Expertization Beyond FFN: Routing Mamba demonstrates that expertization of linear projections inside SSMs can further scale capacity and preserve linear complexity; future models may deepen this integration (Zhan et al., 22 Jun 2025).
Advances in Routing and Quantization: Novel gating methods (e.g., CLIP-guided cross-modal routing in vision, ExpertsInt8 quantization for low-precision weights) enable specialization, robust expert usage, and inference efficiency (Team et al., 2024, Wang et al., 9 Jun 2025).

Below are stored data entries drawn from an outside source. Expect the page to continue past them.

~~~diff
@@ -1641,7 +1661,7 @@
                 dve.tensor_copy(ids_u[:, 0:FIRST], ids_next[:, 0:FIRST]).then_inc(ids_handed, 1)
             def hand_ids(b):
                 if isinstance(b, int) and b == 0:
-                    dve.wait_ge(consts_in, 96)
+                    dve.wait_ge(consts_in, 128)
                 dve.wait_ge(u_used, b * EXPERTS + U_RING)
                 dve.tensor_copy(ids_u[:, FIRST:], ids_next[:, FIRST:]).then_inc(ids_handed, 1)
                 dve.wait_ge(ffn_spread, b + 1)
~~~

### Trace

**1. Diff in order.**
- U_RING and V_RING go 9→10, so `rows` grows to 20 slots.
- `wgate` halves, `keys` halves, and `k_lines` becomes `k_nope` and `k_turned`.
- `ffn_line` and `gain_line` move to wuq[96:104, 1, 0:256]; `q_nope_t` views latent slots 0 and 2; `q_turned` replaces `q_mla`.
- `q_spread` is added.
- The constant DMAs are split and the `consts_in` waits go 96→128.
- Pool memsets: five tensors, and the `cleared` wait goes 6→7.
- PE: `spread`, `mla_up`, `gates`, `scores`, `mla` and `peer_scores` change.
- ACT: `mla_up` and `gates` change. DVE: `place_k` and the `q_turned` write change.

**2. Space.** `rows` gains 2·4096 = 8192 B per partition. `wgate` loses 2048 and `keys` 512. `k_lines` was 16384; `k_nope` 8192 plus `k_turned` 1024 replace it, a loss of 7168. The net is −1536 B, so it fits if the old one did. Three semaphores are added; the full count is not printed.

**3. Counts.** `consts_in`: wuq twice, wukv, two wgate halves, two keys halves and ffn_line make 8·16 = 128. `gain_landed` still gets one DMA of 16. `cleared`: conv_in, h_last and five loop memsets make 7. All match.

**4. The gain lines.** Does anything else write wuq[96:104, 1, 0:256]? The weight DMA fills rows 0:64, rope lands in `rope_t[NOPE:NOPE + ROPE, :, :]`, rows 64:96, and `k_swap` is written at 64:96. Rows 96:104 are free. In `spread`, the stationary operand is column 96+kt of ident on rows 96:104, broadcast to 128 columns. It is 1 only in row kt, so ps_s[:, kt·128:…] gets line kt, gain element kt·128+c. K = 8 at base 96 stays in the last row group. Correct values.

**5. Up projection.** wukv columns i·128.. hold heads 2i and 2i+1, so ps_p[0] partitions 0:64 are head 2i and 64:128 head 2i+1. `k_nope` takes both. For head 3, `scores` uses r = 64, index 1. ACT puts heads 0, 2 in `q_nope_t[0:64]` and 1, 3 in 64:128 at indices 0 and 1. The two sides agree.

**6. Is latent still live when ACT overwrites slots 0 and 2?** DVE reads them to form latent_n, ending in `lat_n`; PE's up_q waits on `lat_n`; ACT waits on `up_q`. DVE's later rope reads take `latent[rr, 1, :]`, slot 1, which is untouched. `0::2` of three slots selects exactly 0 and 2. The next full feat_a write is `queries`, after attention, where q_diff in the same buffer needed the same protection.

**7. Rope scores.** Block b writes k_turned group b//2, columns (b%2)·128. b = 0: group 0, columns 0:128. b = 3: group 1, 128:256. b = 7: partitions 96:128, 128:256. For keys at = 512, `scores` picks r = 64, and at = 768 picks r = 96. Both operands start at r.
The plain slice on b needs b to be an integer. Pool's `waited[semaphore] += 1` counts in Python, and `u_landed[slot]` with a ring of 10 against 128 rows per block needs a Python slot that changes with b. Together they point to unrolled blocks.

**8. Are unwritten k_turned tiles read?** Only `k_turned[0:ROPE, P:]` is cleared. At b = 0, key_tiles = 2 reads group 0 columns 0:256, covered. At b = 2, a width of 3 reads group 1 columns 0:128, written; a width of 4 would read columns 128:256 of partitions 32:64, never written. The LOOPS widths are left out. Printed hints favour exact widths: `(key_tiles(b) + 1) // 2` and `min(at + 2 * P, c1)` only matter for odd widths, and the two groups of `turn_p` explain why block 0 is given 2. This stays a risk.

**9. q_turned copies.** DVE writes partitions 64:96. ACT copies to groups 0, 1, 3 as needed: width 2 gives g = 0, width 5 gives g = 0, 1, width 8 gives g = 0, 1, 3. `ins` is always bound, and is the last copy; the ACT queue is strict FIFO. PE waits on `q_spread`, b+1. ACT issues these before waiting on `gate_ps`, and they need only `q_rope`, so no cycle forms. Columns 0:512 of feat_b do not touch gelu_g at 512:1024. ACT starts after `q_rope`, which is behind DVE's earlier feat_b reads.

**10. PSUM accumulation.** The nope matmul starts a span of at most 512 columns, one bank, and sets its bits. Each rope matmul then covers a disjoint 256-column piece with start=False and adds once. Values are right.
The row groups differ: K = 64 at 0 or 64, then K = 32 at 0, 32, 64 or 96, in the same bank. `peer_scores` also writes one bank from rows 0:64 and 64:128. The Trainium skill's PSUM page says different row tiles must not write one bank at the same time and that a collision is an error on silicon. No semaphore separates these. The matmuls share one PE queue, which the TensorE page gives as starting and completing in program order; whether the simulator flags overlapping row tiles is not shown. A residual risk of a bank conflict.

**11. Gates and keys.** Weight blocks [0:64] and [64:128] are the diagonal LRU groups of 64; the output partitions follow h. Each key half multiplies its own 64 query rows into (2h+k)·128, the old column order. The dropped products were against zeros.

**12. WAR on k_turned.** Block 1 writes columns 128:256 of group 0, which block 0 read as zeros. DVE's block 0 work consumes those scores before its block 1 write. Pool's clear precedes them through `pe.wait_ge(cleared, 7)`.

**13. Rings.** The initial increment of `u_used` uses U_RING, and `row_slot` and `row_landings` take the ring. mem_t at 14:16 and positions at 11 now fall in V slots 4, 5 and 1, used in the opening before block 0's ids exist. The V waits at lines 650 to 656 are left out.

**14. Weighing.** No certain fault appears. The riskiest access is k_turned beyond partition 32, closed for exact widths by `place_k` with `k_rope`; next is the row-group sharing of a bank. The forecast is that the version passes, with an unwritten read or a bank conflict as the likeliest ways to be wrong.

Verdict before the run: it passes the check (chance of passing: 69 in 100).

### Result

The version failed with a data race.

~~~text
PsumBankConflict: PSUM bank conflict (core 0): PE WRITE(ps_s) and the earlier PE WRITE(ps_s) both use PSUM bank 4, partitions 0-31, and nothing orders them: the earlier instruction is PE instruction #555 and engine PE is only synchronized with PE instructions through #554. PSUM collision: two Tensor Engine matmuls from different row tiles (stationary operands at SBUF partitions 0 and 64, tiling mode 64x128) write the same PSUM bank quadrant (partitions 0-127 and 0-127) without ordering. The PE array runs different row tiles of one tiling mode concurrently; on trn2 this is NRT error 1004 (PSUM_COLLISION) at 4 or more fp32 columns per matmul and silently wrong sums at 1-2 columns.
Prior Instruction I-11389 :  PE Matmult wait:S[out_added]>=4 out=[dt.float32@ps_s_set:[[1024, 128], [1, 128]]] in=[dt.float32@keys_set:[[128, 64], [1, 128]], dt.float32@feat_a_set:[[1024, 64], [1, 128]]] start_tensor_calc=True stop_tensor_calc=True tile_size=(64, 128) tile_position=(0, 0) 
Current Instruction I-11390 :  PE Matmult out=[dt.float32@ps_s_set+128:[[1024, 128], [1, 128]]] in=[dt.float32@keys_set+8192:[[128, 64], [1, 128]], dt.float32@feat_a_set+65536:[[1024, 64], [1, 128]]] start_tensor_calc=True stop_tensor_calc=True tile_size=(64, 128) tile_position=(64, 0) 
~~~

Task/Domain Adaptation: MoE-Mamba designs are being extended to adaptive, cross-modal, and frequency-/patch-/direction-aware expertization, with robust performance gains in non-stationary, heterogenous, or multi-modal environments (e.g., AdaMamba, HiFi-MambaV2) (Jeon, 7 Dec 2025, Fang et al., 23 Nov 2025, Xu et al., 29 Apr 2025, Shabanpour et al., 9 Feb 2025, Wang et al., 9 Jun 2025).
Theoretical Understanding: Open questions persist around scaling laws, fundamental expressivity boundaries, and optimization/regularization of sparse-expert SSMs versus equivalent dense parameterizations (Pióro et al., 2024, Zhan et al., 22 Jun 2025).

Together, these developments position MoE-Mamba and its variants as a central architectural principle for scale-adaptive, long-context sequence models, offering a flexible substrate for research and deployment across language, vision, and scientific modeling domains.